For each index there is a separate dictionary created, ensuring language independence, support of user and domain-specific vocabulary, privacy and newly occuring terms.
SeekStorm supports automatic query rewriting. If the query is corrected or completed and the instant parameter is set to true, then the query is automatically rewritten and replaced with the best matching suggestion und results are immediately returned for the new corrected query.
When enabled, key text ectraction Remove ads and navigation elements from the fetched web page before storing and indexing. This increases the relevance of the search results, indexing speed, query speed and reduces the index size. Keytext extraction is enabled with keytextOnly=true in Create crawljob via the REST API.
Sometimes the title of a web page contains the same repetitive string on each page, like in "Crawler - Wikipedia". SeekStorm is able to detect and remove those strings. In this example "- Wikipedia" would be removed, while "Crawler" would remain and rewriten as title of this page in the index. Title rewriting improves both ranking and perceived relevance. Title rewriting is enabled with keytextOnly=true in Create crawljob via the REST API.
Field search allows you to restrict the search within specified fields of the indexed documents. SeekStorm allows you to combine full-text search and field search in different fields within a single query, to refine and narrow down your search results and increase their relevancy to you.
Besides full-text search SeekStorm is able to restrict the search to specific fields, e.g. to titel, URL or domain, author or product category, within the indexed JSON documents. But faceted search is not just a filter, but a complete set of filters is automatically generated/derived from the indexed documents.
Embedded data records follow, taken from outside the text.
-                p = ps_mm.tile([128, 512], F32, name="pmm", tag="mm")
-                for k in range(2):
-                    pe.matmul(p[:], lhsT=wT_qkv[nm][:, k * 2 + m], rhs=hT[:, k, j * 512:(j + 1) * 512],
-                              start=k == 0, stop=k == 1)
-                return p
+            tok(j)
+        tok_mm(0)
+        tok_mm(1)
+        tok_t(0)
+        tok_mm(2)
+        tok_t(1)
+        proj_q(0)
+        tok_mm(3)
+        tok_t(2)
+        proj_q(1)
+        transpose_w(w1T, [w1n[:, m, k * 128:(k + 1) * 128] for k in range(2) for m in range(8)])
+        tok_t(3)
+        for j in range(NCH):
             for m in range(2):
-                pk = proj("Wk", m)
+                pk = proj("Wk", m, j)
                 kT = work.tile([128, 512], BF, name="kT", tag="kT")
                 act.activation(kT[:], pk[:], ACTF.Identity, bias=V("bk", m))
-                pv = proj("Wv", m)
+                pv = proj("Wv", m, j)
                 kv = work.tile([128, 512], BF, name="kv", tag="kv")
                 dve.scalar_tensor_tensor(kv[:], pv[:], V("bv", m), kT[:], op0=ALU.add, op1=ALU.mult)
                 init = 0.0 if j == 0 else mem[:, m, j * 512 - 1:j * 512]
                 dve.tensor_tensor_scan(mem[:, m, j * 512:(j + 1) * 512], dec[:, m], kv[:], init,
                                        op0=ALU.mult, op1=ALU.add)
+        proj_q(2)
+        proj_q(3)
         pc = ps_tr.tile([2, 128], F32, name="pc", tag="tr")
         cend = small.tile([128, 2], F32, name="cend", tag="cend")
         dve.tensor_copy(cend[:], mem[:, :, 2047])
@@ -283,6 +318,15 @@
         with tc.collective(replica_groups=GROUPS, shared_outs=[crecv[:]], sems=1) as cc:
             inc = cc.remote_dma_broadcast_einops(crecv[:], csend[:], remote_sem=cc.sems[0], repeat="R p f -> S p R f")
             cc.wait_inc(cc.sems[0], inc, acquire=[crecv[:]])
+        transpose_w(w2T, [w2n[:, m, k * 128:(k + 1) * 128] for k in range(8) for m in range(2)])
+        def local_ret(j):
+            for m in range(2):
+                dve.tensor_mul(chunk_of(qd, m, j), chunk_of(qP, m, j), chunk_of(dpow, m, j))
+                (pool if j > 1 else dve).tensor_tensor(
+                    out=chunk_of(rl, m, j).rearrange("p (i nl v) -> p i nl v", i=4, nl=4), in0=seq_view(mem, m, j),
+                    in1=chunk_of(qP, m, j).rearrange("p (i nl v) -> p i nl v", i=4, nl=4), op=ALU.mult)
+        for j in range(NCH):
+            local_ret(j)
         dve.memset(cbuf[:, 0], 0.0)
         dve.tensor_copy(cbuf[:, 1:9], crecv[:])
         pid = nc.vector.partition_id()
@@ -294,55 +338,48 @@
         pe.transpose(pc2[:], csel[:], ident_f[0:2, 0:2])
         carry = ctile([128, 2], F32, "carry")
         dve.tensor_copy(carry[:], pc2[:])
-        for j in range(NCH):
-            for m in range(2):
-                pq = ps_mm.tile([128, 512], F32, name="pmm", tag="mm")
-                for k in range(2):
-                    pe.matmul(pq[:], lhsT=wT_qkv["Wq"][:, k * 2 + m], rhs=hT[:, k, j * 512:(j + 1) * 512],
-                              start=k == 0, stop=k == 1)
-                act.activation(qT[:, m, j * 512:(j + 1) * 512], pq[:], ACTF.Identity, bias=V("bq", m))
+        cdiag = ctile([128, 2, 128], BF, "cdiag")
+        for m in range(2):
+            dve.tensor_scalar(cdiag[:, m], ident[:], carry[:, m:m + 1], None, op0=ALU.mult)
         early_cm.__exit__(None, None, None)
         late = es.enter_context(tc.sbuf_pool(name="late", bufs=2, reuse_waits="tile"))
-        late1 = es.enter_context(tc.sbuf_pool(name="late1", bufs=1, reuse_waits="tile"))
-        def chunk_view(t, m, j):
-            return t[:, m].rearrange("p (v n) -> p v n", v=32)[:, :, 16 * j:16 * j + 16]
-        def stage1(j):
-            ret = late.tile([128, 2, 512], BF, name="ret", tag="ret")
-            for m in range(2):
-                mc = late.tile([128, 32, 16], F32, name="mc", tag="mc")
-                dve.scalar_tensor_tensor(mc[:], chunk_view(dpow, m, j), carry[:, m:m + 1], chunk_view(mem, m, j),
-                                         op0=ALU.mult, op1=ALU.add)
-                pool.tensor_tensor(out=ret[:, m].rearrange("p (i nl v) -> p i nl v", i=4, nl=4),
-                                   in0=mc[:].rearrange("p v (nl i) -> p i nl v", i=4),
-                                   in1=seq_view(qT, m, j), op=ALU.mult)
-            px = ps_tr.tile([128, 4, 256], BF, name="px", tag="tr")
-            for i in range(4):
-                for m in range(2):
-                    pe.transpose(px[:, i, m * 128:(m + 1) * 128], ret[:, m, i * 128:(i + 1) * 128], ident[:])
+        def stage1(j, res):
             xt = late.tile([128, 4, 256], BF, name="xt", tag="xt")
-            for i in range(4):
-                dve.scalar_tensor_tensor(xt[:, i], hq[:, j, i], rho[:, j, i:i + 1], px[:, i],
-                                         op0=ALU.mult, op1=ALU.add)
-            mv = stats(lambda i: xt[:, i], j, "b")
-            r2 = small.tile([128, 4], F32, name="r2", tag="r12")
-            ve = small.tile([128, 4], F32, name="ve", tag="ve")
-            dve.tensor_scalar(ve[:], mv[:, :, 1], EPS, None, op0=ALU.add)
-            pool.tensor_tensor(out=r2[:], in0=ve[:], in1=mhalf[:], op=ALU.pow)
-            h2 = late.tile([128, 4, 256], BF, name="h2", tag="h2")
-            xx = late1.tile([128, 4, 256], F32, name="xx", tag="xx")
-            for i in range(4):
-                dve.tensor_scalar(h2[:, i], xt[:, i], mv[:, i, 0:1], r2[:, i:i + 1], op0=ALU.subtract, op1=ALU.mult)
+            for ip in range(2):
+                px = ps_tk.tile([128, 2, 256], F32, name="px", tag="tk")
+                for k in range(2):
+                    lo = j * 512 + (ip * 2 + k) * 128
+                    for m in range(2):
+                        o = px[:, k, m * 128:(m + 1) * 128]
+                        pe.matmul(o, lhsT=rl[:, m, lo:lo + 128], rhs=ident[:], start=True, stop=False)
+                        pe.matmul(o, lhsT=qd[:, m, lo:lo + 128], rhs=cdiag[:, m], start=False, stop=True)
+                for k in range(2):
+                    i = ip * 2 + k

Faceted search allows counting, filtering and sorting of documents matching specific facet field values that occurs with the indexed documents. Faceted search is often used in product search to narrow down, count and sort the search results according to specific product features like brand, manufacturer, rating, or price. Lern more about faceted search.
The query parameter group allows the grouping of the returned results into a nested structure, where all results with the same field value are grouped together and limited to a number specified by the length property.
Often results are dominated by results with the same value in a specific field, while the existing diversity is hidden in the long tail and not immediately visible. E.g. all search results are from the same popular domain or all shirts are from the same company or color.
The group parameter allows enforcing variety in the results, by limiting results with the same value or the same range for a given facet field to a number specified by the length property. When length is set to 1 then all results are distinct for the specified field value. The field property defines for which field the results with the same field value or range will be grouped together and limited or distinct. Together with the order property it also defines the sort order of the groups. The length property defines how many results for the same field value will be returned. The groups are sorted by the field value of the group (which is identical for all results within the same group), while the sort order between groups is defined by the order property. The results within a group are sorted as defined by the query parameter sort.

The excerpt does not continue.